Using the records below, transcribe word for word the stretch from the line that contains "and the windows" through the line that contains "Two groups of", both end lines included, and nothing else.

Records from a data source
--- --- ---
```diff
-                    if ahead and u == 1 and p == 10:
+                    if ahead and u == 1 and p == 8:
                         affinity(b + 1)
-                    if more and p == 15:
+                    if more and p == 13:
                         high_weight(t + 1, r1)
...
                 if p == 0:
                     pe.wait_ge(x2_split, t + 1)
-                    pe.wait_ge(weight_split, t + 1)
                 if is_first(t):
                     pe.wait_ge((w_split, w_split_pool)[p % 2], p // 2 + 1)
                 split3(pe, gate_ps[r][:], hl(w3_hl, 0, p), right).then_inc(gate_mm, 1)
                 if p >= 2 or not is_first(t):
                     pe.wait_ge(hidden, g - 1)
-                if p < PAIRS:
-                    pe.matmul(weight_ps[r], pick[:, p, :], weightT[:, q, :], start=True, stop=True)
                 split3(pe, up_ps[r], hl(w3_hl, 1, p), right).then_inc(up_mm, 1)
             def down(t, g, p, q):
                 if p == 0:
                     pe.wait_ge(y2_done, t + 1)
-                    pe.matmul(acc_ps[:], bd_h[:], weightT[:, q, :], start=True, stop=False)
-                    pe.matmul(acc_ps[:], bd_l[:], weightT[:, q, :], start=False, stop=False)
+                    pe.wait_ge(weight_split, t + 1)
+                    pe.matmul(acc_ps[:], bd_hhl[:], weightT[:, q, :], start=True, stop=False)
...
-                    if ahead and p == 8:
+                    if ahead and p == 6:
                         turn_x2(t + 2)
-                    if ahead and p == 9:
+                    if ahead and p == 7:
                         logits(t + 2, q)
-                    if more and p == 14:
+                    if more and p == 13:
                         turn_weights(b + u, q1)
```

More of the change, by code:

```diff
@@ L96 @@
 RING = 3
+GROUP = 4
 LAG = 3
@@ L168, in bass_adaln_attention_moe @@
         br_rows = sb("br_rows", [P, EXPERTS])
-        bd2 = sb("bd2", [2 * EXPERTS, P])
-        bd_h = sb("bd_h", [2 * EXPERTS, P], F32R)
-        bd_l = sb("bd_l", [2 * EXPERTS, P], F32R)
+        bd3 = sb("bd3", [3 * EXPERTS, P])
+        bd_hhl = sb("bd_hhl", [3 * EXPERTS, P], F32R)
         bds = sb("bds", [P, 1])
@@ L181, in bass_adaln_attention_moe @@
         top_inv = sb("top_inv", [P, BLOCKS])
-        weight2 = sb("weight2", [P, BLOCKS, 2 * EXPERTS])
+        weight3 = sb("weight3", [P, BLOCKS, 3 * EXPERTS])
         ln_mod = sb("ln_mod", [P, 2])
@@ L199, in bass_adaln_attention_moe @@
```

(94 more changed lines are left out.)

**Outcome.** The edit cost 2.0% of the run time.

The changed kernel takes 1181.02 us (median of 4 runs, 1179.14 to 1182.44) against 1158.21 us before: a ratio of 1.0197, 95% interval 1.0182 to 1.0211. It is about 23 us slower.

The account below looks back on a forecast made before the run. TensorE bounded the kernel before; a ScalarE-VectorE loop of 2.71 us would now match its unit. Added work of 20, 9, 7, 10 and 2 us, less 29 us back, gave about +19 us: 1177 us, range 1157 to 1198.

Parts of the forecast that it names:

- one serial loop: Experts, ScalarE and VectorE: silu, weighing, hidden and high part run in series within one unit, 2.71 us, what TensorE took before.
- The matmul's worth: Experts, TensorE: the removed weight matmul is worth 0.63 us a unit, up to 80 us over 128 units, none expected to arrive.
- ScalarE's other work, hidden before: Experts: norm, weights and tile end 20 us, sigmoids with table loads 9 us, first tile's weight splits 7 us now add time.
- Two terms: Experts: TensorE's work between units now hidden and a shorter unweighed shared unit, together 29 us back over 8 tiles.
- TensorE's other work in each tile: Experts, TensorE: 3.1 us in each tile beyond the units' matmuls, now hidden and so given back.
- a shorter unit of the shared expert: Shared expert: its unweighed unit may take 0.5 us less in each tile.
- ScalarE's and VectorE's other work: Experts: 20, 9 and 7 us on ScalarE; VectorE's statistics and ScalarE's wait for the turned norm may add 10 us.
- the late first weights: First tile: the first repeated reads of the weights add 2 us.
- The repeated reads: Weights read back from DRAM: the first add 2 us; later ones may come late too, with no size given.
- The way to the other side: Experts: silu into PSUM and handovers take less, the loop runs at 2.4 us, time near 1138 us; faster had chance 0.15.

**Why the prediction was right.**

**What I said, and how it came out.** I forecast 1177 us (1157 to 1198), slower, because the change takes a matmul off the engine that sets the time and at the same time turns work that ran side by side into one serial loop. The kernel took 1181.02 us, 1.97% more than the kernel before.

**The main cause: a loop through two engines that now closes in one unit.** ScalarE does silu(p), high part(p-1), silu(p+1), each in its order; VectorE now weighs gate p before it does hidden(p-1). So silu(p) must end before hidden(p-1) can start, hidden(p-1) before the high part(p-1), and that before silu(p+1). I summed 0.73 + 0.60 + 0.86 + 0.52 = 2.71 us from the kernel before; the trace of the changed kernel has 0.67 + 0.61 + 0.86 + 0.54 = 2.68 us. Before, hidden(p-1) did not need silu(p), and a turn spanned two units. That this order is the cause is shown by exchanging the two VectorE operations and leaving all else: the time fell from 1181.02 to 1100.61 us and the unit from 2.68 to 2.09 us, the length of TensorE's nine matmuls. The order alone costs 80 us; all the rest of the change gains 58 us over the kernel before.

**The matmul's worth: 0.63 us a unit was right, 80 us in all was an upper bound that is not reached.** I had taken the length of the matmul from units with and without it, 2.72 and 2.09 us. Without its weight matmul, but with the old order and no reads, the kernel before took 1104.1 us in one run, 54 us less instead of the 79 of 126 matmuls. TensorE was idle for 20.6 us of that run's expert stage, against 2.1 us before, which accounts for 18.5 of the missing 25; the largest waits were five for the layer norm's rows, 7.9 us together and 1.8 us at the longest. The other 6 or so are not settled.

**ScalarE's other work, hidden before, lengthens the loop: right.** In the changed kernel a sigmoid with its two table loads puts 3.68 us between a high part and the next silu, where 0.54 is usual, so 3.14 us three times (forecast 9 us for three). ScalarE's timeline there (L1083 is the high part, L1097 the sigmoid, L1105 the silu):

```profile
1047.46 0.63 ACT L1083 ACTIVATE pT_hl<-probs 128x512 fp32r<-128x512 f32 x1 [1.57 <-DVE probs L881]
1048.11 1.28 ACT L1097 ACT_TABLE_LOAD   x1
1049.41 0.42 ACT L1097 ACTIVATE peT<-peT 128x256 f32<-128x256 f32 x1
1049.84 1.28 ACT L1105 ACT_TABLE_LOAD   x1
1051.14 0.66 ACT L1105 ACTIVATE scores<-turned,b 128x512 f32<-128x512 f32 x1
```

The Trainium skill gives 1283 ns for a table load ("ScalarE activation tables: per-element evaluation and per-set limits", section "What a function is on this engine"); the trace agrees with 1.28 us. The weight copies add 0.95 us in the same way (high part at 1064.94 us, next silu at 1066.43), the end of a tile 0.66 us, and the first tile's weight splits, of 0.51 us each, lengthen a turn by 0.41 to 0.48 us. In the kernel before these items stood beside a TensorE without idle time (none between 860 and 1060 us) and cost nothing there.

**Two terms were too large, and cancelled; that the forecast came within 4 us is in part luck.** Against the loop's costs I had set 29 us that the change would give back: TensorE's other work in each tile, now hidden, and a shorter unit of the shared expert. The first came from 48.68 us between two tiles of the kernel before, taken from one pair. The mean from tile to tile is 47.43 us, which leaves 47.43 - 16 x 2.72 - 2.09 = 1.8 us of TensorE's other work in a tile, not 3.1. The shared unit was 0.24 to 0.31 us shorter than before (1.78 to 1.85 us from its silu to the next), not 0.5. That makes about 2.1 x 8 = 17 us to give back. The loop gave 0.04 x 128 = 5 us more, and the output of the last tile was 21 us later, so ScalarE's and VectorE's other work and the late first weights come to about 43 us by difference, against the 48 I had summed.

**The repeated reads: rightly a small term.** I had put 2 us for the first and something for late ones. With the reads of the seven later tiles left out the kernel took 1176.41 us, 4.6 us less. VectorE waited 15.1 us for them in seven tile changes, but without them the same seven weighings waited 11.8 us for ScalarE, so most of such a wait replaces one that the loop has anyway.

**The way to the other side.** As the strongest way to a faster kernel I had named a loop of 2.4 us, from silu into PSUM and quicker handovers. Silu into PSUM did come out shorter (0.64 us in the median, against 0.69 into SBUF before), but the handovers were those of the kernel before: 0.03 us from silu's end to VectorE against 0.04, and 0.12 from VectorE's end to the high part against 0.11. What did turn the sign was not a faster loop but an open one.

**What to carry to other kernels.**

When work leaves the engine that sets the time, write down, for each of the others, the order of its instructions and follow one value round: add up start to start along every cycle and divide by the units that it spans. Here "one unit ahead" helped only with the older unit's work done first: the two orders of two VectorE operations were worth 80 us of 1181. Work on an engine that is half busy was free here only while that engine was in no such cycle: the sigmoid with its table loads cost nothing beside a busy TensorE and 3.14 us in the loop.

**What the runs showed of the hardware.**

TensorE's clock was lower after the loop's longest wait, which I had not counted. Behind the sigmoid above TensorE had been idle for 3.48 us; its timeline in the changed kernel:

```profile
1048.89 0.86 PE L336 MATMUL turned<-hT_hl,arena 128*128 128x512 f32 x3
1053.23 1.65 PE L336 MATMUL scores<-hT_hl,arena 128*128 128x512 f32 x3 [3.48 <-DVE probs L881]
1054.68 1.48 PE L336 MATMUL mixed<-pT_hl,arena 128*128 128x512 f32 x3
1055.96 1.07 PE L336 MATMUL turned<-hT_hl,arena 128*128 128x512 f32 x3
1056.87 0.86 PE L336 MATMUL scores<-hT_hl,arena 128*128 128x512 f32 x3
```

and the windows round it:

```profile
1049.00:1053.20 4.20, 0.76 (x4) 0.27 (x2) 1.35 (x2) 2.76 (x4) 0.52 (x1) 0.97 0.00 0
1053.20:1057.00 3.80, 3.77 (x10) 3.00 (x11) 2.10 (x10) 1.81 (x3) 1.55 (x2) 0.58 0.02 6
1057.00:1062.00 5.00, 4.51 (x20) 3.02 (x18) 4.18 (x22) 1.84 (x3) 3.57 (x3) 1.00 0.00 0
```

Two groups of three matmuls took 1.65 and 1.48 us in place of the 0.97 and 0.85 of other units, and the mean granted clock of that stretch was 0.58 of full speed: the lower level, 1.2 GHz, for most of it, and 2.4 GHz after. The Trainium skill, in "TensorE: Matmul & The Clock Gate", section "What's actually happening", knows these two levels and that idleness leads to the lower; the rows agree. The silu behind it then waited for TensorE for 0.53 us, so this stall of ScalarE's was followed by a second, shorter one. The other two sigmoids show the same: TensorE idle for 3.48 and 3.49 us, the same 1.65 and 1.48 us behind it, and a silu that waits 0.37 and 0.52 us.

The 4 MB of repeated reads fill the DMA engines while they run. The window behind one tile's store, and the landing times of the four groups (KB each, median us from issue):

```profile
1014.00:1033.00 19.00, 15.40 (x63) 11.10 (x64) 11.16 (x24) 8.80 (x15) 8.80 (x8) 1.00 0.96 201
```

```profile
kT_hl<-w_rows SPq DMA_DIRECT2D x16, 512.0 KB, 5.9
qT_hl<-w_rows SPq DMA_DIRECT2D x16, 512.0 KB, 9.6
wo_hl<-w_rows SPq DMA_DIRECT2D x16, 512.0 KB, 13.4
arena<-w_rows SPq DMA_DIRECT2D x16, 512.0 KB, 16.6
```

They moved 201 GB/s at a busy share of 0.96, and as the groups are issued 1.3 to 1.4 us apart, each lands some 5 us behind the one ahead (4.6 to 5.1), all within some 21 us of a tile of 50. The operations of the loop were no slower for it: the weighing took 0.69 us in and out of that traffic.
--- --- ---
EXERCISE ANSWER →
and the windows round it:

```profile
1049.00:1053.20 4.20, 0.76 (x4) 0.27 (x2) 1.35 (x2) 2.76 (x4) 0.52 (x1) 0.97 0.00 0
1053.20:1057.00 3.80, 3.77 (x10) 3.00 (x11) 2.10 (x10) 1.81 (x3) 1.55 (x2) 0.58 0.02 6
1057.00:1062.00 5.00, 4.51 (x20) 3.02 (x18) 4.18 (x22) 1.84 (x3) 3.57 (x3) 1.00 0.00 0
```

Two groups of three matmuls took 1.65 and 1.48 us in place of the 0.97 and 0.85 of other units, and the mean granted clock of that stretch was 0.58 of full speed: the lower level, 1.2 GHz, for most of it, and 2.4 GHz after. The Trainium skill, in "TensorE: Matmul & The Clock Gate", section "What's actually happening", knows these two levels and that idleness leads to the lower; the rows agree. The silu behind it then waited for TensorE for 0.53 us, so this stall of ScalarE's was followed by a second, shorter one. The other two sigmoids show the same: TensorE idle for 3.48 and 3.49 us, the same 1.65 and 1.48 us behind it, and a silu that waits 0.37 and 0.52 us.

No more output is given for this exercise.